For those groups and others, such as full-time students, full-time parents and those who have previously left the UK temporarily for more than six months, providing the required proof of continuous residence for five years to the Home Office can be very challenging, if not impossible. This means that people with a rightful claim to British residence may lose their legal status overnight. It is another Windrush in the making.
The other main impact of the Bill is of course that, as a direct consequence of the abolition of EEA free movement for UK citizens, we, our children and our grandchildren will from January 2021 lose our rights to live, work and study in the 27 member states of the EU plus the three EEA countries and Switzerland—the biggest diminution in value of a country’s citizenship in history. Therefore, at the same time as the UK Government are opening up higher-paid jobs in the UK to the whole world under the points-based system, the brightest and best UK citizens seeking international career opportunities in the biggest, richest market on our doorstep, the EU, will be second-class citizens in their own country.

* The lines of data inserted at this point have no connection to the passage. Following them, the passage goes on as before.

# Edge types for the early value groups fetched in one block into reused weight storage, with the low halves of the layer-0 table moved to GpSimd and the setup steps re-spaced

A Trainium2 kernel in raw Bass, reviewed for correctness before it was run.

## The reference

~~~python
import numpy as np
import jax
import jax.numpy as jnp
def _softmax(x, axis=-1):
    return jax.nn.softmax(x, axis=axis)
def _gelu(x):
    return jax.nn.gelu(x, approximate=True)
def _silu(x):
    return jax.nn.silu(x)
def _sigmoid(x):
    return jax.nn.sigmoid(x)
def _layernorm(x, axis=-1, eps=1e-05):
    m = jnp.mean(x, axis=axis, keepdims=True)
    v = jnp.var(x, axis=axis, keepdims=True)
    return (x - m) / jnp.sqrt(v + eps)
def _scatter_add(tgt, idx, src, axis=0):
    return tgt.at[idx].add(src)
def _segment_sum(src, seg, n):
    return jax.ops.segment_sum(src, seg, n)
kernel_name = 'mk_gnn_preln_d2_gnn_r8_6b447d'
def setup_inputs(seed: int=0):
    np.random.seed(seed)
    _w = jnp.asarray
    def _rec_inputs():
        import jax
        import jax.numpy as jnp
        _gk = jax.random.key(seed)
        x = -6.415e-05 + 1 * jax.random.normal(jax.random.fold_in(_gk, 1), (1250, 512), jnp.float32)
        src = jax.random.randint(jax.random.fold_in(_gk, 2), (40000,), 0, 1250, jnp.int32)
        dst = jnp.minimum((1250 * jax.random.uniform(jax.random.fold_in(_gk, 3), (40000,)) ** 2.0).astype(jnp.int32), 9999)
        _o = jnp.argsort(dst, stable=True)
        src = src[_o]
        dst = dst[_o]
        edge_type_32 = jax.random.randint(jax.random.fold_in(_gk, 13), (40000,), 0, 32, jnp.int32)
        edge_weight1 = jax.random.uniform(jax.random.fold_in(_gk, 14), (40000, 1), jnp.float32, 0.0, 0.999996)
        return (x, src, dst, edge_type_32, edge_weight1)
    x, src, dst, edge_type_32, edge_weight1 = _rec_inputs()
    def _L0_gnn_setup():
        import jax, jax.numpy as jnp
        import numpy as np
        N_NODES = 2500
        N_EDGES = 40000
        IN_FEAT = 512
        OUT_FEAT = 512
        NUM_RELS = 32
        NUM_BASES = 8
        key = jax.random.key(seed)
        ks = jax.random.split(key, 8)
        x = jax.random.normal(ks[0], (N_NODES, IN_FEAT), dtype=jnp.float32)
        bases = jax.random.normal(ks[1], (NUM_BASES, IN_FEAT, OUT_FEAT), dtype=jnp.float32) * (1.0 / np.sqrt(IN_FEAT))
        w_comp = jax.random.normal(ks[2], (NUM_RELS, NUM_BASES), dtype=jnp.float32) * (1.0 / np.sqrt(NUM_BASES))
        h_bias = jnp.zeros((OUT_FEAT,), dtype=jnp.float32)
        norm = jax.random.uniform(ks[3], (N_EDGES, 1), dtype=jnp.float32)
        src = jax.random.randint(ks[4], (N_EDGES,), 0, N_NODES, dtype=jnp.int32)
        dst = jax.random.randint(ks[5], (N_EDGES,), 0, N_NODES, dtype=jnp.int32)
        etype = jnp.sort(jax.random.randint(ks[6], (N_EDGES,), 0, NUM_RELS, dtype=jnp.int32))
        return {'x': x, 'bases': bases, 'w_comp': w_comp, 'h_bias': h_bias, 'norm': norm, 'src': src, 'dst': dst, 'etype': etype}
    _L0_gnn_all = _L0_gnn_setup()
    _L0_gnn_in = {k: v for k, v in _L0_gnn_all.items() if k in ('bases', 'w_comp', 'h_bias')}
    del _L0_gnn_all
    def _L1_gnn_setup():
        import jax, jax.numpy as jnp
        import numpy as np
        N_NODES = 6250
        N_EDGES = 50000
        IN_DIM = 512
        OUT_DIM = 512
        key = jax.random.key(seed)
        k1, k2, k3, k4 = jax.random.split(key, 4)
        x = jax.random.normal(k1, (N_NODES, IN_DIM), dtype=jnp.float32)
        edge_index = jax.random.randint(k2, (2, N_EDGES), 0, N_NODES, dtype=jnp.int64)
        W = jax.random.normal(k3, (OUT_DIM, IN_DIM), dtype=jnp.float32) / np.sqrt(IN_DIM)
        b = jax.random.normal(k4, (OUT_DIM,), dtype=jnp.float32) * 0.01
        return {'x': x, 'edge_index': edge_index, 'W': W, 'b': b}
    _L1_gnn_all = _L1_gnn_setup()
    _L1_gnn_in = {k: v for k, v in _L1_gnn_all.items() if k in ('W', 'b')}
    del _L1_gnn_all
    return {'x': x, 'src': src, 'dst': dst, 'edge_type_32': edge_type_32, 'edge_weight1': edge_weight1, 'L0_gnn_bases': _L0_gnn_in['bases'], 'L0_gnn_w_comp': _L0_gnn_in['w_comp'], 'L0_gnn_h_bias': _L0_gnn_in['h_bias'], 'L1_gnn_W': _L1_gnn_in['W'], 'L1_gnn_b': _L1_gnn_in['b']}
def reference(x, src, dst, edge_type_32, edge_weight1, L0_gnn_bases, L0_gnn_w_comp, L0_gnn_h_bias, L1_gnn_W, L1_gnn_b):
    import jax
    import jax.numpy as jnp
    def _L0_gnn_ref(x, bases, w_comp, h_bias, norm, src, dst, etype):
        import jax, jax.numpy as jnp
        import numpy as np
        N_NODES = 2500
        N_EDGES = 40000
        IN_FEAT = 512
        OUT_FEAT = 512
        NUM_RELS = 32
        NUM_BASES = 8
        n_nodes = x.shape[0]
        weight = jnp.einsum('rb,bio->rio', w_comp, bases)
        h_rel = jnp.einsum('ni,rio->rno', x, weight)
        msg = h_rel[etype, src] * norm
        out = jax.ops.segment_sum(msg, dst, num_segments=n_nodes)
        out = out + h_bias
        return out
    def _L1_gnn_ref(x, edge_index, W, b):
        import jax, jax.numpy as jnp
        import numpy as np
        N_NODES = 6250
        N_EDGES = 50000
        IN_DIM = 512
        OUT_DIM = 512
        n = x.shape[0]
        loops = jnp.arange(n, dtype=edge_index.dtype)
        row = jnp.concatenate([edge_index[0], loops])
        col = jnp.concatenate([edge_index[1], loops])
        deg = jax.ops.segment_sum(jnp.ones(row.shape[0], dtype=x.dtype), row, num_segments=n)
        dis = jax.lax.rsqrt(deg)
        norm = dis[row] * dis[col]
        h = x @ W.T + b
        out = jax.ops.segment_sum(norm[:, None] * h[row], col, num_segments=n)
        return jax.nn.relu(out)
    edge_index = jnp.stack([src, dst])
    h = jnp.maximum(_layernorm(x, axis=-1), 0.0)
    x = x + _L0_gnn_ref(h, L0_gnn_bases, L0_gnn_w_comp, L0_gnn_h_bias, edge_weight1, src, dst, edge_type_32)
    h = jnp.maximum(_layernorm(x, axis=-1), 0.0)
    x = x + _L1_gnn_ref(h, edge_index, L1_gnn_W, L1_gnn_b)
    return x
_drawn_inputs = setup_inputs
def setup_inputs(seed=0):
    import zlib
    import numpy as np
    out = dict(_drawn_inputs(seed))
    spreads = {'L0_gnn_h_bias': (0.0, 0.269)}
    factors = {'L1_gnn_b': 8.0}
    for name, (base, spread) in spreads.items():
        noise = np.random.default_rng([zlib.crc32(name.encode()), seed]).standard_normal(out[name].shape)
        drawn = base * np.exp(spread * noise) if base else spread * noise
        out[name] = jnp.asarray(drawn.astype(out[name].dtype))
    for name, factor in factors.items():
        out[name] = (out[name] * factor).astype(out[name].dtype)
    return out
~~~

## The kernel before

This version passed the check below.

In addition, the multiple impacts of the Bill on the estimated 1.5 million UK citizens already resident in European Union member states, who will also become second-class citizens within the EU, should not be forgotten. For example, those with non-British spouses and family members will not have an automatic right to return to the UK with their family after 31 December 2020. Frankly, the Bill is an inhumane, reactionary mess and these amendments try to ameliorate that. I stress that they are not party political; they are simply about humanity. That is why I hope the Minister will accept them when she replies.